Once the new policy is enacted, Windows Vista and Windows Server 2008 users will have to use IE 9. Windows 7, Windows Server 2008 R2, Windows 8.1, and Windows Server 2012 R2 users will have to use IE 11. Only Windows Server 2012 users will get support for IE 10.

For Windows 8 users who haven't upgraded to Win 8.1, the situation will be slightly different. Microsoft plans to support Windows 8 only until January 2016. So, to receive additional updates of any kind, Windows 8 users will have to upgrade to Windows 8.1 by the time the new IE policy takes hold.

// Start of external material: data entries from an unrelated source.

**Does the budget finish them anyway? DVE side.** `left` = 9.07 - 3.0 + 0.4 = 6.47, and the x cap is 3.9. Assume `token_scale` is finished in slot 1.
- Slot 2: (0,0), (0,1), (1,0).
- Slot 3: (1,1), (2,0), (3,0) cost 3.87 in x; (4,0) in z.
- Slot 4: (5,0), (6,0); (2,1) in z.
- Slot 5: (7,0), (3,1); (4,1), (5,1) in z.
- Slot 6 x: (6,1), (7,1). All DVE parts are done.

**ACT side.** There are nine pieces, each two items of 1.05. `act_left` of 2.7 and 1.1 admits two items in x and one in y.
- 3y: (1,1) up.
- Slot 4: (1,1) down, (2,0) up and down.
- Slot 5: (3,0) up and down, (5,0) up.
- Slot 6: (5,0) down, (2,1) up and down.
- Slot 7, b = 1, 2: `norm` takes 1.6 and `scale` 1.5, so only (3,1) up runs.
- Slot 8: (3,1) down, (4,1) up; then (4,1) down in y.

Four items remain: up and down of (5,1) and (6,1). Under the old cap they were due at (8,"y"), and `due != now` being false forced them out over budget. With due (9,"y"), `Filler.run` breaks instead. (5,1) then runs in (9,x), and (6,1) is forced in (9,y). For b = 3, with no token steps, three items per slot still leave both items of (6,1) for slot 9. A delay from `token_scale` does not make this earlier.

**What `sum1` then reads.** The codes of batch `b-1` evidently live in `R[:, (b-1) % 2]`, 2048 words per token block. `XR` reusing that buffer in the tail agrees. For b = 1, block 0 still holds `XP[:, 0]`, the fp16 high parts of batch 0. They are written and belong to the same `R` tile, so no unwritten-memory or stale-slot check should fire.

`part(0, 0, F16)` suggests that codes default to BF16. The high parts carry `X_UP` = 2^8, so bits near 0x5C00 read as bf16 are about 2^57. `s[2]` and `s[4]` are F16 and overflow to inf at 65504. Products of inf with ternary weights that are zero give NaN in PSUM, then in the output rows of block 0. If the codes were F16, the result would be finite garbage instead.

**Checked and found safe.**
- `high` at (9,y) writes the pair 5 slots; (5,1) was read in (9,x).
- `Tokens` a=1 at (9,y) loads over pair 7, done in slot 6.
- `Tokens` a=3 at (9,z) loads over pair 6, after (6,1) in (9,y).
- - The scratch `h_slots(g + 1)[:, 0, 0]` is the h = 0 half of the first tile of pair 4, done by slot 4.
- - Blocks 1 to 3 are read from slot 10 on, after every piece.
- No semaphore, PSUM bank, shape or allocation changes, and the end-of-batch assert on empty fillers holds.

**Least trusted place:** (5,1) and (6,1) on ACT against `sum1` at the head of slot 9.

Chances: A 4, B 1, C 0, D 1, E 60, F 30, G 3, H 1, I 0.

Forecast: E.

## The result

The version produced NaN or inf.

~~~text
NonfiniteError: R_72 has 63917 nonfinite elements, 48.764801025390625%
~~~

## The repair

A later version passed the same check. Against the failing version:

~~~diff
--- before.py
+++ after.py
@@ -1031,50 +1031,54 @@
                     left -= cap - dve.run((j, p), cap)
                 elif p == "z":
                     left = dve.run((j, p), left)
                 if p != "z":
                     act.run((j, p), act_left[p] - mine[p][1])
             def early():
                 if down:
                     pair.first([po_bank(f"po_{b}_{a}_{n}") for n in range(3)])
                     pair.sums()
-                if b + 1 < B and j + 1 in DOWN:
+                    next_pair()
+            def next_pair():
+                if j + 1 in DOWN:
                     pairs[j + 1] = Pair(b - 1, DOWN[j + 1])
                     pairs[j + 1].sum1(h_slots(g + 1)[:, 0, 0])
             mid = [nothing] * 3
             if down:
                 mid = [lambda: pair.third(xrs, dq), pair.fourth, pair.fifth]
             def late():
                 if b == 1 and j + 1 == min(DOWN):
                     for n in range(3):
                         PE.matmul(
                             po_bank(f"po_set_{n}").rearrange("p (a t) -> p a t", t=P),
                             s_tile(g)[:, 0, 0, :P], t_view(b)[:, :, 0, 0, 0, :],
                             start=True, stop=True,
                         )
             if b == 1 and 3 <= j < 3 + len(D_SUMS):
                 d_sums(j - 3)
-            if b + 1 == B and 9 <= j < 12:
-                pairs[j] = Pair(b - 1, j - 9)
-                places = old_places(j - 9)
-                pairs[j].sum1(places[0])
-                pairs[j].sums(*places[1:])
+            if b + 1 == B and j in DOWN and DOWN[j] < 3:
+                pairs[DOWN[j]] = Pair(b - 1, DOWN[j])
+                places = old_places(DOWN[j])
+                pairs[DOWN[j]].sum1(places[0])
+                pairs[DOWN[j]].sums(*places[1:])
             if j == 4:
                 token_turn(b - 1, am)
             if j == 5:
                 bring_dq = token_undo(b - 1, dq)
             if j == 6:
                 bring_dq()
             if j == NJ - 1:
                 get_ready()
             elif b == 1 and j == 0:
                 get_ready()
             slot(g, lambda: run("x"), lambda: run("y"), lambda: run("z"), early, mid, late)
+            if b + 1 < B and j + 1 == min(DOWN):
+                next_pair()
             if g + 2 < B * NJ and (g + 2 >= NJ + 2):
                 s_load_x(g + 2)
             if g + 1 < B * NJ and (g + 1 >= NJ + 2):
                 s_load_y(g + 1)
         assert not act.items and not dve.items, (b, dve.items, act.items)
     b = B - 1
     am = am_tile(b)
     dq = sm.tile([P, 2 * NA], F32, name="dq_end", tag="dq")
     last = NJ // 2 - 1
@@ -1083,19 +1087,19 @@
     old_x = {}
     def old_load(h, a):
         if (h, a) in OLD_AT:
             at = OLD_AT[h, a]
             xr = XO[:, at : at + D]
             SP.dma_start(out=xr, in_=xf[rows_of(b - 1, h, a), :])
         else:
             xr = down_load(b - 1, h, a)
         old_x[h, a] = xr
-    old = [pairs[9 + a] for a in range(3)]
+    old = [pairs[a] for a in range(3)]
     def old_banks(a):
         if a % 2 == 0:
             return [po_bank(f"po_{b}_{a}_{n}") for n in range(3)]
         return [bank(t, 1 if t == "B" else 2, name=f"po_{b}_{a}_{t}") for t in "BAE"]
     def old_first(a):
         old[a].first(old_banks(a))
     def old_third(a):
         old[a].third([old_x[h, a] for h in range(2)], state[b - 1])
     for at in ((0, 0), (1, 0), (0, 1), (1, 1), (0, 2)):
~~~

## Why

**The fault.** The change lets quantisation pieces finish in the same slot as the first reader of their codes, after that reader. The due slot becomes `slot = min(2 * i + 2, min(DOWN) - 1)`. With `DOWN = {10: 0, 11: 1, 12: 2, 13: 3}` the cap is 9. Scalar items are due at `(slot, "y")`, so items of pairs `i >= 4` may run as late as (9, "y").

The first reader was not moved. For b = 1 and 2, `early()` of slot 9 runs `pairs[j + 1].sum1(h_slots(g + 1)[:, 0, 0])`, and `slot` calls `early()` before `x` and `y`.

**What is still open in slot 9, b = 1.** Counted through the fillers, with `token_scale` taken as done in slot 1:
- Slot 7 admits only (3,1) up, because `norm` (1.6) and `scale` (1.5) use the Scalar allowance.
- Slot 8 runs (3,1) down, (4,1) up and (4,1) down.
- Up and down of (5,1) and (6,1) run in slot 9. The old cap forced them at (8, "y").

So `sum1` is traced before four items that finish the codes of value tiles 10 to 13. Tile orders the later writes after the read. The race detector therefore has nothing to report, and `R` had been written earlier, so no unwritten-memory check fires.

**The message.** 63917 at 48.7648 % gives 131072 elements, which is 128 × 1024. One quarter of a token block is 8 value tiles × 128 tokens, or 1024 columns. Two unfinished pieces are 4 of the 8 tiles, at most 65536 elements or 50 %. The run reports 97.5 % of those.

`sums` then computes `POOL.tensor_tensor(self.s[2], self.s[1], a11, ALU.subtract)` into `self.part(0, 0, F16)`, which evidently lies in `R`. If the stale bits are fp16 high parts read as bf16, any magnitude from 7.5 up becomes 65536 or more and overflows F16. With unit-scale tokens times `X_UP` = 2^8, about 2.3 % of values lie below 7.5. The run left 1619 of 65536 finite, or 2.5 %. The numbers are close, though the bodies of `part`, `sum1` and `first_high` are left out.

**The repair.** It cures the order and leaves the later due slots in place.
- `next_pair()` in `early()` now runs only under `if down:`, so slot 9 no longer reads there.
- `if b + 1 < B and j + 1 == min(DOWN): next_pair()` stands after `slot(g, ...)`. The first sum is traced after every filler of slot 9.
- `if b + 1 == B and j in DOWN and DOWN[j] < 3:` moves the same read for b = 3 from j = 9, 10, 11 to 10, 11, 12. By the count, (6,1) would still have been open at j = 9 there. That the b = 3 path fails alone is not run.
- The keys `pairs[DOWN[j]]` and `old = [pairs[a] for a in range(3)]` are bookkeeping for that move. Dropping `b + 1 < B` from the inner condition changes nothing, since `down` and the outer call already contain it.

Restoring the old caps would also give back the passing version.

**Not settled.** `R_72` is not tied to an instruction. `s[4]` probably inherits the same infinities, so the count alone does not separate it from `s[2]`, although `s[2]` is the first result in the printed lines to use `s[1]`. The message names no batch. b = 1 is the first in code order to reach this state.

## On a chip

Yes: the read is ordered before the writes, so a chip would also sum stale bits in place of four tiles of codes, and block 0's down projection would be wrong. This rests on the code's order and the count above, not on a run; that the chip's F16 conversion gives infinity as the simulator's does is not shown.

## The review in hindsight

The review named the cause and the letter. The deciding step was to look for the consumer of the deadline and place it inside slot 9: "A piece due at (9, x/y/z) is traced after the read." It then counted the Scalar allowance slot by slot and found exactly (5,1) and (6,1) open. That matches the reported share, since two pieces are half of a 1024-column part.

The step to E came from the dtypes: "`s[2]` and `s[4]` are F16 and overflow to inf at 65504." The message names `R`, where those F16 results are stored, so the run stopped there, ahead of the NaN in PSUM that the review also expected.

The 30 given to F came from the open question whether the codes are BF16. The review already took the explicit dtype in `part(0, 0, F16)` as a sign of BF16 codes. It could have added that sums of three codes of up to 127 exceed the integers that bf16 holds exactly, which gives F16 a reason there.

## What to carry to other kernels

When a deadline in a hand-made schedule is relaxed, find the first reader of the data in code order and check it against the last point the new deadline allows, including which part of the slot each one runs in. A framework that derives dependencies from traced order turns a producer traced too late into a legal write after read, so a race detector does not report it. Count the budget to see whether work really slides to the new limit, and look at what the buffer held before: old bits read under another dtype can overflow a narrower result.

In the past, Microsoft reps have argued that IE users should upgrade in order to enjoy the company's newest technologies and services. In a blog post that announced and explained the new policy, Microsoft reiterated this theme, emphasizing that as users standardize on the newest versions, developers are better enabled to deliver innovative Web experiences.

[Get up to speed on the patent wars. See Microsoft vs. Samsung, Explained.]

Some competing Web browsers that are popular with developers, such as Chrome, already use this approach, dropping support for older versions as new ones come down the pipe. Microsoft's IE ecosystem, in contrast, suffers from widespread fragmentation. This limits what developers can do with older versions that don't support modern standards and how invested those developers feel to keep writing for IE. Aware that its old methods aren't competitive, Microsoft has recently made gestures to make its IE development process more open and to galvanize developer interest in its browser.

Microsoft needs motivated developers to create compelling IE experiences, and it needs to move customers off of older, less secure versions -- so in most regards, its new plan makes sense. But it faces at least two potential stumbling blocks.

(Source: Jase Group on Flickr.)
(Source: Jase Group on Flickr.)

First, even if IE 8 is a comparative dinosaur, a lot of people still use it. In fact, according to Web-tracking firm Net Applications, it's the most-used browser in the world: more than one-fifth of PC users run it.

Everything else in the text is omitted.